Walking piece details
Artists and academics were invited to participate with an audio paper (a performative or walking audio essay) or an audio walk for the walking arts encounters/conference Drifting Bodies – Fluid Spaces / Made of Walking (VII).
- Walking Event
Drifting Bodies / Fluent Spaces – Lab2PT & Made of Walking (VII) – Guimaraes (Portugal)· 22 - 24 Jul, 2020
The Imaginary Drift is a series of audio works that have arisen out of daydreams of travel to far off lands during the isolation experienced because of the COVID-19 pandemic. Our seclusion indoors, is interrupted only by the briefest of walks outside for essentials such as food, through a world that seems familiar, yet is uncannily different. Using various online and compiled text generators based on OpenAI’s GPT-2 language model, texts are generated to describe various macroscopic and miscroscopic worlds. The AI, together with an initial human iput seeding the generated texts, produces scripts for spoken word descriptions of dreamlike spaces and imaginary walks.
Alan Dunning is a new media and installation artist and founding member of the interdisciplinary art and science collaboration, the Einstein’s Brain Project.
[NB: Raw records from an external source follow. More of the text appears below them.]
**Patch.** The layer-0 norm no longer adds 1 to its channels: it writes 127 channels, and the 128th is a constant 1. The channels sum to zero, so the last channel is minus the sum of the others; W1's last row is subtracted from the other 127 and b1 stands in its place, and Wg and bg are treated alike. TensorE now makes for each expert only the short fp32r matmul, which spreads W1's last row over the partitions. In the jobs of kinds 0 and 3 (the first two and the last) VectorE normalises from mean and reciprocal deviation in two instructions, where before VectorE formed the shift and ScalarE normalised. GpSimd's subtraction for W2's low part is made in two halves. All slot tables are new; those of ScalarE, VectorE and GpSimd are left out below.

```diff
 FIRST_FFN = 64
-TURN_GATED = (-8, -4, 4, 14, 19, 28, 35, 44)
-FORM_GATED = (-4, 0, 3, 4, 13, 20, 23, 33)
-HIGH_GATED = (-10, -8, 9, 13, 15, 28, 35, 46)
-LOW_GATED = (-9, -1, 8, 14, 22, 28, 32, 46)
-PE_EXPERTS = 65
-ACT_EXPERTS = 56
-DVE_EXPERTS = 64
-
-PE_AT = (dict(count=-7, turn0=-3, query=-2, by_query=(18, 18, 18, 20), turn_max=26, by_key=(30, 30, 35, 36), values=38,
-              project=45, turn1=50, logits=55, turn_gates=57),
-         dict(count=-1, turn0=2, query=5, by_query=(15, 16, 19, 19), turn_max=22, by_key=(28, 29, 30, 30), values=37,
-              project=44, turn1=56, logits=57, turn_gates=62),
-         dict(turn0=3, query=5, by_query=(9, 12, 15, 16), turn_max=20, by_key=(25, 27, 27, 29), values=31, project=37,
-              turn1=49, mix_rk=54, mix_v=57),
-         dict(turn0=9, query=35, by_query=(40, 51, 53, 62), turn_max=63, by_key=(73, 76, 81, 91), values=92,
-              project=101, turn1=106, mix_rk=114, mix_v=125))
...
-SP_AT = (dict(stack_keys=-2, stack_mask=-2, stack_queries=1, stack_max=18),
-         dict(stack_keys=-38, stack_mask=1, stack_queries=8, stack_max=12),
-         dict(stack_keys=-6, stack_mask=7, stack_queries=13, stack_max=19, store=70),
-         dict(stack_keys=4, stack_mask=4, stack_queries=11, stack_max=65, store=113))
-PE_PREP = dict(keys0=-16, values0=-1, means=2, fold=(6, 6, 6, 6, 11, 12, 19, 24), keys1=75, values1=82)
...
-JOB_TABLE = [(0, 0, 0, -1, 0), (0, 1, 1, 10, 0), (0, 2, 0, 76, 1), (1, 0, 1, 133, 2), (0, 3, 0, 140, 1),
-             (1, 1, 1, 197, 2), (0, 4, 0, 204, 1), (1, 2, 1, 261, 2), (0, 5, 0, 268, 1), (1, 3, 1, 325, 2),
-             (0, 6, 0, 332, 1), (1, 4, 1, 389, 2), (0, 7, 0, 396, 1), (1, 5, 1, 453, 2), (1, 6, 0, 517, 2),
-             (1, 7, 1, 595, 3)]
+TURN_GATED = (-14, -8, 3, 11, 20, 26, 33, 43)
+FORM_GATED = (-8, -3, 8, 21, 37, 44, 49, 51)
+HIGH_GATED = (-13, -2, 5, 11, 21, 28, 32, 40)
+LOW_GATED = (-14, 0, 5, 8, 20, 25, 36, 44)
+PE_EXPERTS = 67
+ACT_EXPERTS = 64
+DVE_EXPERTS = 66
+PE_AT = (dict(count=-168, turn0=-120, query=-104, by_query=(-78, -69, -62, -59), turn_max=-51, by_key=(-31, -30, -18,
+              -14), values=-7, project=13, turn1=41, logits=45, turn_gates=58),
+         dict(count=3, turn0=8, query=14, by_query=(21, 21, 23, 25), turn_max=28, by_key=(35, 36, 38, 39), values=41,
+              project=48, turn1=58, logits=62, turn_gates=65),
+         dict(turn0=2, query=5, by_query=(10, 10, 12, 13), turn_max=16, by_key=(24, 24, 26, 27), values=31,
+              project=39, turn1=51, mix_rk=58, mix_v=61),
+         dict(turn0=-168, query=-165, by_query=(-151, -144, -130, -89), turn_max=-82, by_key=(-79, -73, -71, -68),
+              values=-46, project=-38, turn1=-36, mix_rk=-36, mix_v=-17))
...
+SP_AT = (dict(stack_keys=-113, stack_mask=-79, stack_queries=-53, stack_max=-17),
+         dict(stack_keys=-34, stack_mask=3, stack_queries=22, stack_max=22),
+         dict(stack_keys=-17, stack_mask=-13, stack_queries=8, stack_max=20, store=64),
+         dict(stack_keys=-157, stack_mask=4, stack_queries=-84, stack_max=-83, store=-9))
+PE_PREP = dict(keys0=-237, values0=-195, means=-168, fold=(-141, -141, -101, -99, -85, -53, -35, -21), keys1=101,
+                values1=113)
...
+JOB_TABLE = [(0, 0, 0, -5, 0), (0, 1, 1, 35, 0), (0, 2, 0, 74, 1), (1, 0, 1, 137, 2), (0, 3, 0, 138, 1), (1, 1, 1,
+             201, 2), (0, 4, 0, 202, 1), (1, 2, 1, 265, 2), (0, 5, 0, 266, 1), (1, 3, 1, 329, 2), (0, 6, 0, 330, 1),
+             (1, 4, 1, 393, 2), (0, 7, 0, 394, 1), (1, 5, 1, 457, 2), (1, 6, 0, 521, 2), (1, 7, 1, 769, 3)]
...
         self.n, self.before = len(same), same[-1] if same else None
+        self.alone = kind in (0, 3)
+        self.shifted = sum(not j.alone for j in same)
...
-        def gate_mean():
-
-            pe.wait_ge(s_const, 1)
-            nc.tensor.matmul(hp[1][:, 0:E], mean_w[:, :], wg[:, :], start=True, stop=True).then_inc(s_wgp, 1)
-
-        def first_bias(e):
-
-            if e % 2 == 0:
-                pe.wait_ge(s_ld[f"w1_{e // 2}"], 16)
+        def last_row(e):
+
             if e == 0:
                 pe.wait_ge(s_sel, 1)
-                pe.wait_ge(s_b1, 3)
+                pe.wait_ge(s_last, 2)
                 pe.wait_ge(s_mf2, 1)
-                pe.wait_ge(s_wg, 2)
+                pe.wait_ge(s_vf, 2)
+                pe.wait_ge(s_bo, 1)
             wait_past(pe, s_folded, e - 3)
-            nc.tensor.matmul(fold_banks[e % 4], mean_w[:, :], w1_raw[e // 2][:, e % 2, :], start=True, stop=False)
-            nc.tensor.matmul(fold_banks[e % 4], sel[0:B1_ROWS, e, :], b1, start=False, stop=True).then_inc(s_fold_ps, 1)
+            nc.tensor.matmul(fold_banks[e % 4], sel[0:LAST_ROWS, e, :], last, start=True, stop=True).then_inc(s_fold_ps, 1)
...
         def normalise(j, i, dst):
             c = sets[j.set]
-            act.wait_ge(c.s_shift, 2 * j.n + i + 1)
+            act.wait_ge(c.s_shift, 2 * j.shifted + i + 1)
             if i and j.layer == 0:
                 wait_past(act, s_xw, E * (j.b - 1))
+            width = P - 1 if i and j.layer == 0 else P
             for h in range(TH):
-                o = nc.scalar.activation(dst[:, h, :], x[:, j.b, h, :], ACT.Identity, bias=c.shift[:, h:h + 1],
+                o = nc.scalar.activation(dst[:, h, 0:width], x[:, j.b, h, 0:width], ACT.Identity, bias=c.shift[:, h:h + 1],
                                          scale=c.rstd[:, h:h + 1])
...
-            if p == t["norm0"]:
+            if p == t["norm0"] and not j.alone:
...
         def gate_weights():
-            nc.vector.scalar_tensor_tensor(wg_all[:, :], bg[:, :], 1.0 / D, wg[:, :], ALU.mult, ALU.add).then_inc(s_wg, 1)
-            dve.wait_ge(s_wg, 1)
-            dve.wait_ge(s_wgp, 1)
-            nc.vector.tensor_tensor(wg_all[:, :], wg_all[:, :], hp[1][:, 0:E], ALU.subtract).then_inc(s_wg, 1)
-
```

In partnership with the Project and individually he has an extensive Canadian and international exhibition record and is represented in public collections including the Museum of Modern Art, NY and the National Gallery of Canada. Awards include grants from the Daniel Langlois Foundation, SSHRC, the Canada Council, and the Alberta Foundation for the Arts. References to his work and research include: Interartive 100: Walking Art/Walking Aesthetics, Caroline Langill’s project for Fondation Langlois, “Shifting Polarities”, Anna Munster’s “Materializing New Media”, and “Future Bodies”, Edward Shanken’s “Art and Electronic Media”, Ted Hiebert’s, “Digital Inflections” for CTheory, Kate Hayles’ “Flesh and Metal: Reconfiguring the Mindbody in Virtual Environments”, “and Mark Hansen’s “New Philosophy for New Media”. He currently lives and works in Victoria, BC, Canada.